For the word "itself", count the lines of the data that include it and give only the total.

__________________________________________________

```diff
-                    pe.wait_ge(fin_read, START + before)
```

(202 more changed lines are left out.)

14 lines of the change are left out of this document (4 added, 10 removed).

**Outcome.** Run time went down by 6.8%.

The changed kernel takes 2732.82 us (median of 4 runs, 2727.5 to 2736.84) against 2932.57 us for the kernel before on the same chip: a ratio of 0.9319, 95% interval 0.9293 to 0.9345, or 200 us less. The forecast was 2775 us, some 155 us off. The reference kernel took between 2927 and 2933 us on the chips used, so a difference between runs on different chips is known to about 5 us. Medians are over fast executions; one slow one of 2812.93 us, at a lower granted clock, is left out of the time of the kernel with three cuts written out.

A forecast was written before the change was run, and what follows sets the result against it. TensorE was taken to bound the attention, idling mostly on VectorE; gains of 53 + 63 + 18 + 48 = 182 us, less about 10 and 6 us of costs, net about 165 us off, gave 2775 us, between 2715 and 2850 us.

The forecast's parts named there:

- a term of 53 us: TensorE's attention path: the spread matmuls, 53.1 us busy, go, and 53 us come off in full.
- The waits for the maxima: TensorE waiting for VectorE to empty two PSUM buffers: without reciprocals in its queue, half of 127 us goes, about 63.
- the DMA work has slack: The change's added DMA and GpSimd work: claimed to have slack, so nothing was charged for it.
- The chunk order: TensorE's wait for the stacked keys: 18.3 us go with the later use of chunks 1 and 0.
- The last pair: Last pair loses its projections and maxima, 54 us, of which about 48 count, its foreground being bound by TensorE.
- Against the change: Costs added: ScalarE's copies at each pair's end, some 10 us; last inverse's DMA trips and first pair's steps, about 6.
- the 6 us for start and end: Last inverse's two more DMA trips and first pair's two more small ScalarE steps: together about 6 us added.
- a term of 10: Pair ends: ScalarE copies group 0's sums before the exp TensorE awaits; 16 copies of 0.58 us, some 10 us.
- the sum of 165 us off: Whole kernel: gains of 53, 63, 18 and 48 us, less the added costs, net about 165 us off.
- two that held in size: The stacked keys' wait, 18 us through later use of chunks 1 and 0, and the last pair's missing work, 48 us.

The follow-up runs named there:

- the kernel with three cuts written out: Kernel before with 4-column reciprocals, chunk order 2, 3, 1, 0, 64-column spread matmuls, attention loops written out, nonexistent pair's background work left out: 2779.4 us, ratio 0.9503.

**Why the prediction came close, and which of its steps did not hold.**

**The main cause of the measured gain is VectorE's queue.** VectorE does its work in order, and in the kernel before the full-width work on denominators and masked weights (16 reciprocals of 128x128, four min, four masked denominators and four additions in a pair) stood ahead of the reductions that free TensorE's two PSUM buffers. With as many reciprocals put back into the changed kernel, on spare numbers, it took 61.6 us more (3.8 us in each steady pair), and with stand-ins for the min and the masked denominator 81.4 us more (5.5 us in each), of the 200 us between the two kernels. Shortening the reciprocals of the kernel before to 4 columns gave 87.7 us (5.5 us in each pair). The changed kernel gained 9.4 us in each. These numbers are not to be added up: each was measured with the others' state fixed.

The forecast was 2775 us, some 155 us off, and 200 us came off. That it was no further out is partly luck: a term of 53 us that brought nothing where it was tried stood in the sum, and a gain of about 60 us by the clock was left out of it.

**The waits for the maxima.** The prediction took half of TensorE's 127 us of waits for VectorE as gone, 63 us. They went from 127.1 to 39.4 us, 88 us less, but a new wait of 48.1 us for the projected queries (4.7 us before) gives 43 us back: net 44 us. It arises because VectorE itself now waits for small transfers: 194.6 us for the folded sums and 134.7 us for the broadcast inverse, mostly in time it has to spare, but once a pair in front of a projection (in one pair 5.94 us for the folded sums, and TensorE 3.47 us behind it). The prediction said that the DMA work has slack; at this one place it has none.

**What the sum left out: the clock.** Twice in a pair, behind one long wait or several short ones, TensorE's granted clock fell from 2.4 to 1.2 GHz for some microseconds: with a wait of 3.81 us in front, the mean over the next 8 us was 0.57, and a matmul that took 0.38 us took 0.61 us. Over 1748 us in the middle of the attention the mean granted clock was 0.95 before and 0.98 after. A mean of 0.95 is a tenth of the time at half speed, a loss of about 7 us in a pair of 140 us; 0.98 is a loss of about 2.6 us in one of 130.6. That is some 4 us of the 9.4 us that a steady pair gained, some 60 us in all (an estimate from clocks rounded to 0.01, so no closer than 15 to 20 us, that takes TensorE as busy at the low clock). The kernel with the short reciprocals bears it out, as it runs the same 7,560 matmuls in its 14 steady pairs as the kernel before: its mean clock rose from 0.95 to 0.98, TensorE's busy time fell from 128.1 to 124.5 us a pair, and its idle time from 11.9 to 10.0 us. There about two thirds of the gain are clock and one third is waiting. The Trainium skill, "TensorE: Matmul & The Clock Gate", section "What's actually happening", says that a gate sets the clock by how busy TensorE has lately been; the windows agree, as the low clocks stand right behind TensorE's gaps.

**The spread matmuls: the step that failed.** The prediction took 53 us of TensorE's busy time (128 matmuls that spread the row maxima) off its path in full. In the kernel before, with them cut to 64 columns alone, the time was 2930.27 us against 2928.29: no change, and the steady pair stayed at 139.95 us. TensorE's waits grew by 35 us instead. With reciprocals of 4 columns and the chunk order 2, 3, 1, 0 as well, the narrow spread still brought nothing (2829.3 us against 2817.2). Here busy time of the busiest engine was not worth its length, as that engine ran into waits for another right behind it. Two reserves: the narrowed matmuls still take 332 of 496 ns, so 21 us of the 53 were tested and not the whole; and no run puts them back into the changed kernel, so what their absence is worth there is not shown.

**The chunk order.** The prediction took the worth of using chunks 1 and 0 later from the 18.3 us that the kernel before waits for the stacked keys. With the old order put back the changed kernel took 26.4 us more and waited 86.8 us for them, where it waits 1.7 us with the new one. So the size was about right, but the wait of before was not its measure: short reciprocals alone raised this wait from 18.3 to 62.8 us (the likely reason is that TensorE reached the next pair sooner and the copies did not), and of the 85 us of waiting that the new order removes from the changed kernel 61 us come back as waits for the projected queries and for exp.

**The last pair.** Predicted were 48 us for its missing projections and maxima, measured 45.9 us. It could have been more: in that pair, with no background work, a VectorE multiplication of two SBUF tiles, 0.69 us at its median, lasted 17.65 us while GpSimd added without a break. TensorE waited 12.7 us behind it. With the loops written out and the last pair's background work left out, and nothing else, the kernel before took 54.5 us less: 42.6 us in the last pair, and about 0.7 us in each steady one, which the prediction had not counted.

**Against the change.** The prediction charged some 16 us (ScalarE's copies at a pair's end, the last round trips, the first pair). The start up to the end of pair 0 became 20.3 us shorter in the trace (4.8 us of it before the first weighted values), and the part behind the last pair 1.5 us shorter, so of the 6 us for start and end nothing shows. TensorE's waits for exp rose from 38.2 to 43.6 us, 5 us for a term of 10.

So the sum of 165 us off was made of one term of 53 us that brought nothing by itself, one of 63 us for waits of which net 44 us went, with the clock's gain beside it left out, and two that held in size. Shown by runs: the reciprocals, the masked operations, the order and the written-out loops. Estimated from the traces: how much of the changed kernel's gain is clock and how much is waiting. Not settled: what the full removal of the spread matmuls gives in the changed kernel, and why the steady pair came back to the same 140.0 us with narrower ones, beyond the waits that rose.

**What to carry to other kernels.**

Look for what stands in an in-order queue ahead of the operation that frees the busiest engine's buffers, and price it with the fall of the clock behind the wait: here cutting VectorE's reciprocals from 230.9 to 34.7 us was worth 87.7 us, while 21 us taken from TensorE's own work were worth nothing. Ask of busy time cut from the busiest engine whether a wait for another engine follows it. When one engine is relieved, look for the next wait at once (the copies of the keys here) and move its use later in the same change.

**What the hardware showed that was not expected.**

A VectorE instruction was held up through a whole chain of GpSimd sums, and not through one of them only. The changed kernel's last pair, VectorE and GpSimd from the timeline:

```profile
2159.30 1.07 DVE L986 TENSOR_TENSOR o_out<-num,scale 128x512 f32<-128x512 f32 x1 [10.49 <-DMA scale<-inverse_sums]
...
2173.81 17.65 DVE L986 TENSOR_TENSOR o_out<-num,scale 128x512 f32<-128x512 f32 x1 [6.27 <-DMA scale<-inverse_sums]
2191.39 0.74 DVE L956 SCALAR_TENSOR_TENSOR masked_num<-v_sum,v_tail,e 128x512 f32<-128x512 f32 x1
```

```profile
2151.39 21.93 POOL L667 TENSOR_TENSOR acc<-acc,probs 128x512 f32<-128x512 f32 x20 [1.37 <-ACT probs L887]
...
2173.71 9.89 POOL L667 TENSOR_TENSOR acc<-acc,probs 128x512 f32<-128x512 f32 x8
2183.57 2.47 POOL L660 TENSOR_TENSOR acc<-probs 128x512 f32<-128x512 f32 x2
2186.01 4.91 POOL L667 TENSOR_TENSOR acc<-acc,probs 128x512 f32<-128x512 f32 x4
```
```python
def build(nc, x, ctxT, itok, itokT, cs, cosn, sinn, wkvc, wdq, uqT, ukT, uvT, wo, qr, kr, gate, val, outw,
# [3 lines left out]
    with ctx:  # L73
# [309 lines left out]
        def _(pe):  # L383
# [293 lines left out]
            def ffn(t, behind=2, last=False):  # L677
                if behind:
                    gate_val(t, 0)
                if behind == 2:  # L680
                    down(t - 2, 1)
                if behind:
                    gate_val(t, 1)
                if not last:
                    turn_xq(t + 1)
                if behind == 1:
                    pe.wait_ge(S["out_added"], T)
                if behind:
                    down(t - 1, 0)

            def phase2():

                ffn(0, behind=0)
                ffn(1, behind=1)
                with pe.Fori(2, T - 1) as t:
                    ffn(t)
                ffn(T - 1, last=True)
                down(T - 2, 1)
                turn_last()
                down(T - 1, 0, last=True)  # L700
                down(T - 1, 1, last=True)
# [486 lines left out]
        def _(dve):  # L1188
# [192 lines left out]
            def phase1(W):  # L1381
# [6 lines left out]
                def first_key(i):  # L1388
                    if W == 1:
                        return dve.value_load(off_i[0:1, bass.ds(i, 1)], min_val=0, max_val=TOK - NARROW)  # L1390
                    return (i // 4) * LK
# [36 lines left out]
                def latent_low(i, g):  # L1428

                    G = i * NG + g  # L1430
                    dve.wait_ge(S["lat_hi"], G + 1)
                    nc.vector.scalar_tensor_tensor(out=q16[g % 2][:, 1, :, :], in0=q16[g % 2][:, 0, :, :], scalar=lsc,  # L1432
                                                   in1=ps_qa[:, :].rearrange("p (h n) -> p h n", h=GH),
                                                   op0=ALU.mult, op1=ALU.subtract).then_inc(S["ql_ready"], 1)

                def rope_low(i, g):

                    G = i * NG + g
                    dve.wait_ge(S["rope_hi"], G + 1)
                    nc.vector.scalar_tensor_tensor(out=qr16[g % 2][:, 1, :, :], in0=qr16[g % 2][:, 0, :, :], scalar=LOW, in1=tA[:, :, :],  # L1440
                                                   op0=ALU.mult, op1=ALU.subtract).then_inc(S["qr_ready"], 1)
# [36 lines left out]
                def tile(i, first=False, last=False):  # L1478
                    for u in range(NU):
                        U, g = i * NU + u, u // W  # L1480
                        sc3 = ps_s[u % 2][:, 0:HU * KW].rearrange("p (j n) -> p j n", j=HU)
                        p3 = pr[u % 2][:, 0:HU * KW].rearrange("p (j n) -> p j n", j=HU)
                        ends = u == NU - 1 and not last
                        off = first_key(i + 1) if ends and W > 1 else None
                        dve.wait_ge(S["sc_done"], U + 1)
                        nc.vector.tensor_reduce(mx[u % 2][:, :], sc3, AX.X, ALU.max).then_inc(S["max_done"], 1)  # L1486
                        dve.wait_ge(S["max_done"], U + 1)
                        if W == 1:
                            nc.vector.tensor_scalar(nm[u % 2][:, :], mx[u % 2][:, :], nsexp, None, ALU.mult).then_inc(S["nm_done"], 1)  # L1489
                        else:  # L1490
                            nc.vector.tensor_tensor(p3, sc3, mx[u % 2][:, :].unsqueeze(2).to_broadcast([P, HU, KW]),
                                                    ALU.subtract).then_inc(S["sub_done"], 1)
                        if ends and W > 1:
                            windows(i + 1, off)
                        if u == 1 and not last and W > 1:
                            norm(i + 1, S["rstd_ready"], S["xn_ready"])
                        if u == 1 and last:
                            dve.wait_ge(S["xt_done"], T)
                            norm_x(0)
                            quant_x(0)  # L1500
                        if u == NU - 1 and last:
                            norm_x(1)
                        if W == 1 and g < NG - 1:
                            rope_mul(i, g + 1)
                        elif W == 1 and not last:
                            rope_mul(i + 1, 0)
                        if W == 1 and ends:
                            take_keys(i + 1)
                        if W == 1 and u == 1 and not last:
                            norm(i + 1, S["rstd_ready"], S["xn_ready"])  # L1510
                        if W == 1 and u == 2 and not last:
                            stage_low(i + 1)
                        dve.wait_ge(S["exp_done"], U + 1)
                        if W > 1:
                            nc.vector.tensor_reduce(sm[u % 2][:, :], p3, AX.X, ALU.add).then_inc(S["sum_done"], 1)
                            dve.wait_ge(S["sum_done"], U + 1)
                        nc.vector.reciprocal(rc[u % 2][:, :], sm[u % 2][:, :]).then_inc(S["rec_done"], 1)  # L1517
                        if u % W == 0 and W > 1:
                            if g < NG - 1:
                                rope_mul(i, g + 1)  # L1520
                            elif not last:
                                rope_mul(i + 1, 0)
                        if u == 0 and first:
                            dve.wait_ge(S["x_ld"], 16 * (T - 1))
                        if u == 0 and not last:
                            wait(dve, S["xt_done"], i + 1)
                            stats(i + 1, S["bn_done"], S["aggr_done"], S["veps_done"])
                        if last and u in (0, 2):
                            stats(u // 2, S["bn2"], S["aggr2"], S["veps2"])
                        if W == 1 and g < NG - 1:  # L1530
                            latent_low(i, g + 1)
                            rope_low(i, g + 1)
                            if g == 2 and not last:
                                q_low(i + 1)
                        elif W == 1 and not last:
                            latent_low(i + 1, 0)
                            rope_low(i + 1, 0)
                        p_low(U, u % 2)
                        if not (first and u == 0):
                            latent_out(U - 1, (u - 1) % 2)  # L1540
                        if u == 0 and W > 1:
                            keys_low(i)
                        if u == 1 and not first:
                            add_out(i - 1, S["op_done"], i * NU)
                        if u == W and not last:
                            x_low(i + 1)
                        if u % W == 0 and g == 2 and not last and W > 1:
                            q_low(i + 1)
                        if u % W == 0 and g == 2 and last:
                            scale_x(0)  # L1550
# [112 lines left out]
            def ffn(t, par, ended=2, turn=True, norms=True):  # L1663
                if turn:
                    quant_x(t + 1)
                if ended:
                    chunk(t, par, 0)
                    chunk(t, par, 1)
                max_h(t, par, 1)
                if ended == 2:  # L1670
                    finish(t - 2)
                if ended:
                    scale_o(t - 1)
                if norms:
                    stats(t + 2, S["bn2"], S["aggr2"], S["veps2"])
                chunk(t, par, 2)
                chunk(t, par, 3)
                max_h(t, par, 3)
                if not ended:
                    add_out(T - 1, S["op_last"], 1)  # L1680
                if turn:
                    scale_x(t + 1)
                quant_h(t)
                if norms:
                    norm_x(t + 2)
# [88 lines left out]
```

__________________________________________________

◆ Response to this exercise:
2